Television is still communication media most used by Brazilians when they look for informations, coming up with 63% in the users’ habits. It is followed by Internet, with 26%, radio, with 7% and newspaper with 3%. Other communication media come up with 1% as possibilities for obtaining information. The data comes from Pesquisa Brasileira de Mídia 2016, annually organized by the Presidency of the Republic’s Social Communication Secretary (Secom).

Information consumption is similarly distributed between the sexes, but it varies when it comes to user age, with Internet, instead of TV, coming up as the most used media by young people between 16 and 17 years old (51%) and between 18 and 24 (50%). As the users’ ages go up, so does the importance of TV and radio as main media through which information is obtained and the Internet’s relevance declines. There is also a difference regarding the level of education: people with more education time – incomplete superior education 54% and complete superior education 49% – use the Internet rather then television.

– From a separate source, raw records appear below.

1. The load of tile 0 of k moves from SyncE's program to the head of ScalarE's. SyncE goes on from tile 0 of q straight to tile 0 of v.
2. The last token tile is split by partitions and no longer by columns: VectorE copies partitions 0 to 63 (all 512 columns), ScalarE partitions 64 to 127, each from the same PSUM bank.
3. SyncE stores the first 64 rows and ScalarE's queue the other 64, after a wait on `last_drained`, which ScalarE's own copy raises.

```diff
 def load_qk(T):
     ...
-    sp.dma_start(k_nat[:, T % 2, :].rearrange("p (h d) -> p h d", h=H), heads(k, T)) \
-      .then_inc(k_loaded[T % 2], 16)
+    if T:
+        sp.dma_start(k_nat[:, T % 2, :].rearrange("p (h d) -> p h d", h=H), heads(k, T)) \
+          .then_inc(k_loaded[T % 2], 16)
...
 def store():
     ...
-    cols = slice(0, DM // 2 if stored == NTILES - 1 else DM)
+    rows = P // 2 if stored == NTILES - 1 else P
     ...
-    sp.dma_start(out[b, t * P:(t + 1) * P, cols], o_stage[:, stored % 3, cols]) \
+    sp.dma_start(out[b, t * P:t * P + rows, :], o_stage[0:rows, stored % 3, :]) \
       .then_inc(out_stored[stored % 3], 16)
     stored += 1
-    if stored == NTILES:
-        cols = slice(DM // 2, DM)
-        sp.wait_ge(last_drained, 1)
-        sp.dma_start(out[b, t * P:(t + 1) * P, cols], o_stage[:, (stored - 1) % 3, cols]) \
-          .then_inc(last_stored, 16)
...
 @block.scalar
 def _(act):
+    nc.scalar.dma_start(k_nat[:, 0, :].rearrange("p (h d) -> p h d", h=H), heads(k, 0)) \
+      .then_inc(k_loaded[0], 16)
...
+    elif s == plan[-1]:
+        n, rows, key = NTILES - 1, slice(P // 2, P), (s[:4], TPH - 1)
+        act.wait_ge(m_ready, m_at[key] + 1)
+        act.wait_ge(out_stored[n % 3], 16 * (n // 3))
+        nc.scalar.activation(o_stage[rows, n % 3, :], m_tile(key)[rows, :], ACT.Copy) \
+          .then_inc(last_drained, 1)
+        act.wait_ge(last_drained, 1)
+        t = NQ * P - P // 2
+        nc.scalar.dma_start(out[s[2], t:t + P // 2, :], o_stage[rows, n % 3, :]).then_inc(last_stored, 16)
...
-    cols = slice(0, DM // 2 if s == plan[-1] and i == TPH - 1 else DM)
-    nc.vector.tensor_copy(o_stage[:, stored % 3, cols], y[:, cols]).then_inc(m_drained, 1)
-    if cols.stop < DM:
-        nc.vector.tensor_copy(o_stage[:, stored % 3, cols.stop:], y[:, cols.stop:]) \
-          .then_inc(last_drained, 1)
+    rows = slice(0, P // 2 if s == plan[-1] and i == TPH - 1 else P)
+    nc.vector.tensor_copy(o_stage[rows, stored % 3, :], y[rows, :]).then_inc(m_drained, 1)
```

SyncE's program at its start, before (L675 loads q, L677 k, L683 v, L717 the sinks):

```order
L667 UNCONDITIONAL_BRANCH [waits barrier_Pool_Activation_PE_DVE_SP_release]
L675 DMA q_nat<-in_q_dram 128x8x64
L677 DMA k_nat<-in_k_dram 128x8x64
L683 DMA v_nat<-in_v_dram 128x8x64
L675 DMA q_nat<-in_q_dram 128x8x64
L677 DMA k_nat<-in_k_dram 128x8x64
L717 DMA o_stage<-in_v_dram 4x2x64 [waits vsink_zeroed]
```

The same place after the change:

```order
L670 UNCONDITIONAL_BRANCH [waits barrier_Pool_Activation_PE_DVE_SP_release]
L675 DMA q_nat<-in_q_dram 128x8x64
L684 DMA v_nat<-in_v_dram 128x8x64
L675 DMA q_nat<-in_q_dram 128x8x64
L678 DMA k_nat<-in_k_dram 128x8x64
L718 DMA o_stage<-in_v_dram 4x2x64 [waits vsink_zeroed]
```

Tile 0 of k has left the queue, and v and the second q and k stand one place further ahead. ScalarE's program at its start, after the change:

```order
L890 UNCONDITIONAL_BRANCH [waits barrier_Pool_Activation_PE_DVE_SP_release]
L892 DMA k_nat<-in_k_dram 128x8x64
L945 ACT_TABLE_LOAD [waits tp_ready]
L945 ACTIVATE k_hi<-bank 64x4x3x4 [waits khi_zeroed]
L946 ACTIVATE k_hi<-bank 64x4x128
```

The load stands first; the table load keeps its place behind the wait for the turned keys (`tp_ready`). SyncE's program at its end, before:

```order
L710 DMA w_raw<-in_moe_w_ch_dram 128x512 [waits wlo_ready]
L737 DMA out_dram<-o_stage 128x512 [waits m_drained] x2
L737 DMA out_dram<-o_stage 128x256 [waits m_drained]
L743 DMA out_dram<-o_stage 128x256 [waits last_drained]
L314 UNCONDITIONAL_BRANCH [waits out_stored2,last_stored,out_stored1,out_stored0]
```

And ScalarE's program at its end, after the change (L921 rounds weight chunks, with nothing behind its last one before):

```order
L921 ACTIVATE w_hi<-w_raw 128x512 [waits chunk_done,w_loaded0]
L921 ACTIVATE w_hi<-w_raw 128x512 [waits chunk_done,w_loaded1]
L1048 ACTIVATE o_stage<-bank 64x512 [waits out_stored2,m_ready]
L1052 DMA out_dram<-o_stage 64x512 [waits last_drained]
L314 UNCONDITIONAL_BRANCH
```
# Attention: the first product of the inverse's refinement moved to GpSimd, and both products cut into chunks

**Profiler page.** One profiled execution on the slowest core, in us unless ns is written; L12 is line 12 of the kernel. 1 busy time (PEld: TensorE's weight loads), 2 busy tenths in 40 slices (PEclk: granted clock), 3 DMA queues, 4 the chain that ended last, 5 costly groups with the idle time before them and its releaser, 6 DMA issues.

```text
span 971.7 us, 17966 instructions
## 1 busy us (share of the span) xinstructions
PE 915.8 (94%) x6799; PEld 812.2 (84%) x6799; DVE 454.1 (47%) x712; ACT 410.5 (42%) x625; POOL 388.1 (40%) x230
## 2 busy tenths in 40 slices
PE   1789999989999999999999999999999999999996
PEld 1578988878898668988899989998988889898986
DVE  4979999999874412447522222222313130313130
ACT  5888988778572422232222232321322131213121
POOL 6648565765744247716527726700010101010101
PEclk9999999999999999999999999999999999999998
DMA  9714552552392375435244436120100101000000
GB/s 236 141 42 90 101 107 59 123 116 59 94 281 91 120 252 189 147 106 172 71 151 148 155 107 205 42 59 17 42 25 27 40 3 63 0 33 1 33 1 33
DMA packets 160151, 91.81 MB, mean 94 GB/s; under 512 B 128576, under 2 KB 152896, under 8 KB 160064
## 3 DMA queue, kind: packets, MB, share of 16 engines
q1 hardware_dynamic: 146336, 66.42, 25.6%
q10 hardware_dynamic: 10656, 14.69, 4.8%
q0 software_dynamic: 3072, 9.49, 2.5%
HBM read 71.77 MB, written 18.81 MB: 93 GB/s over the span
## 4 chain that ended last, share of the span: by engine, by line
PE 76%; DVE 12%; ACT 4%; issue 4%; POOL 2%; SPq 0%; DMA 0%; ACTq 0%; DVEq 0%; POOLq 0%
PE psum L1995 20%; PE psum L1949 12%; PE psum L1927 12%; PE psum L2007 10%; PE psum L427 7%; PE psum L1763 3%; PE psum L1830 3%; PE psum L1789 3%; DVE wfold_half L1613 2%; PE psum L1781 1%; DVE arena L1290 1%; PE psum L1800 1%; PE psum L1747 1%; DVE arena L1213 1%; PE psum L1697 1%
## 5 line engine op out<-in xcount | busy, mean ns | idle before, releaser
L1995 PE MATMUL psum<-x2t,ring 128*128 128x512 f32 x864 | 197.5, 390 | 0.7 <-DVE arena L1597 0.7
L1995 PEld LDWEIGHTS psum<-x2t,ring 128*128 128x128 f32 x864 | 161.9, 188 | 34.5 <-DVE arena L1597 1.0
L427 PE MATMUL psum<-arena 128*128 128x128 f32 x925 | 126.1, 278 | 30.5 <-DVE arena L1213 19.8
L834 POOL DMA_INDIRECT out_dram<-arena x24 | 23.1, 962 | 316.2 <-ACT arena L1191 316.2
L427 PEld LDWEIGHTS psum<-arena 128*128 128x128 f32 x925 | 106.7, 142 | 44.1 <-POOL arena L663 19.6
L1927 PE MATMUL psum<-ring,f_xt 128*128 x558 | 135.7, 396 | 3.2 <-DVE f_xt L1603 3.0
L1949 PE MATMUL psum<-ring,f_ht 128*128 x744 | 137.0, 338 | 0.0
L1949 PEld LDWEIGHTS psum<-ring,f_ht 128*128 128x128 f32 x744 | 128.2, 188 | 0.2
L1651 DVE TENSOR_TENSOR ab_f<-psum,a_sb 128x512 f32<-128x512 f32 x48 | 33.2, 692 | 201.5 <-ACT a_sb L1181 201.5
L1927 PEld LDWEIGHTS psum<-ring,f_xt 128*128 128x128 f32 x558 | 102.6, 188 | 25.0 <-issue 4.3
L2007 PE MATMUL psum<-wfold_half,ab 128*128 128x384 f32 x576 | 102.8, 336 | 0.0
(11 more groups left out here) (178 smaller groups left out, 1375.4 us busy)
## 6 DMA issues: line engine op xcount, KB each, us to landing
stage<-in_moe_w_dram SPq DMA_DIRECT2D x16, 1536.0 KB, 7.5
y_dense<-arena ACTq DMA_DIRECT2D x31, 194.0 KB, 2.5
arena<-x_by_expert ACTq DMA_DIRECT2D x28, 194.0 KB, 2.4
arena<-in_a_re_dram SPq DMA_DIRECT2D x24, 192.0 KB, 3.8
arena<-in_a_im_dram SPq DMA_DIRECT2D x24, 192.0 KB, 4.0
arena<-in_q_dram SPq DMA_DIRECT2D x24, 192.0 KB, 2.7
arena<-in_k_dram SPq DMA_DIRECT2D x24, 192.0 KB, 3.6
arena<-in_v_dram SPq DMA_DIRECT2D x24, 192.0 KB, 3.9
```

Although the TV’s reach is still considerable, the data show an important trend: the regression of television as the most important means to obtain information and the growth of the habit of looking for information online. In 2014, when the production of Pesquisa Brasileira de Mídia began, the percentage of users that had TV as their most important media was 76%, while Internet had only 13%.

The tendency for a percentage raise of users that have the Internet as main information source should be assessed taking into account some of the access indicators to avoid a hasty conclusion about the Brazilian media habits transformations.

1) Although the Internet has been growing as a means for information access, only 54% of Brazilian homes have access to the Internet (Pesquisa TIC Domicílios 2016 – Cetic.Br). Of this percentage, only 64% are connected through broadband services. This data reveals a high percentage of users without connection and another group that uses the Internet through mobile connection packages on cell phones and smart phones, what might have an impact on the quality of the access and, consequently, on the environments, platforms and content accessed.

2) The country’s Southeast, where most of the economic power is concentrated, is still the region with the most homes connected through broadband and there is a large discrepancy of broadband access between urban areas (59%) and rural areas (26%). Similar inequalities might be observed in the access of different social classes. 98% of the A class (high income) has broadband in their homes against only 23% in the D and E classes (lowest income).

These and other indicators help us not to minimize the substantial impact television still has on the reproduction of culture and the formation of public opinion in Brazil, as it daily reaches 97.1% of Brazilian homes, according to Pesquisa Nacional de Amostragem de Domicílio in 2015 (IBGE). Radio, even though it is only mentioned by 7% of the interviewees as the most important means to information, reaches 69.2% of the homes.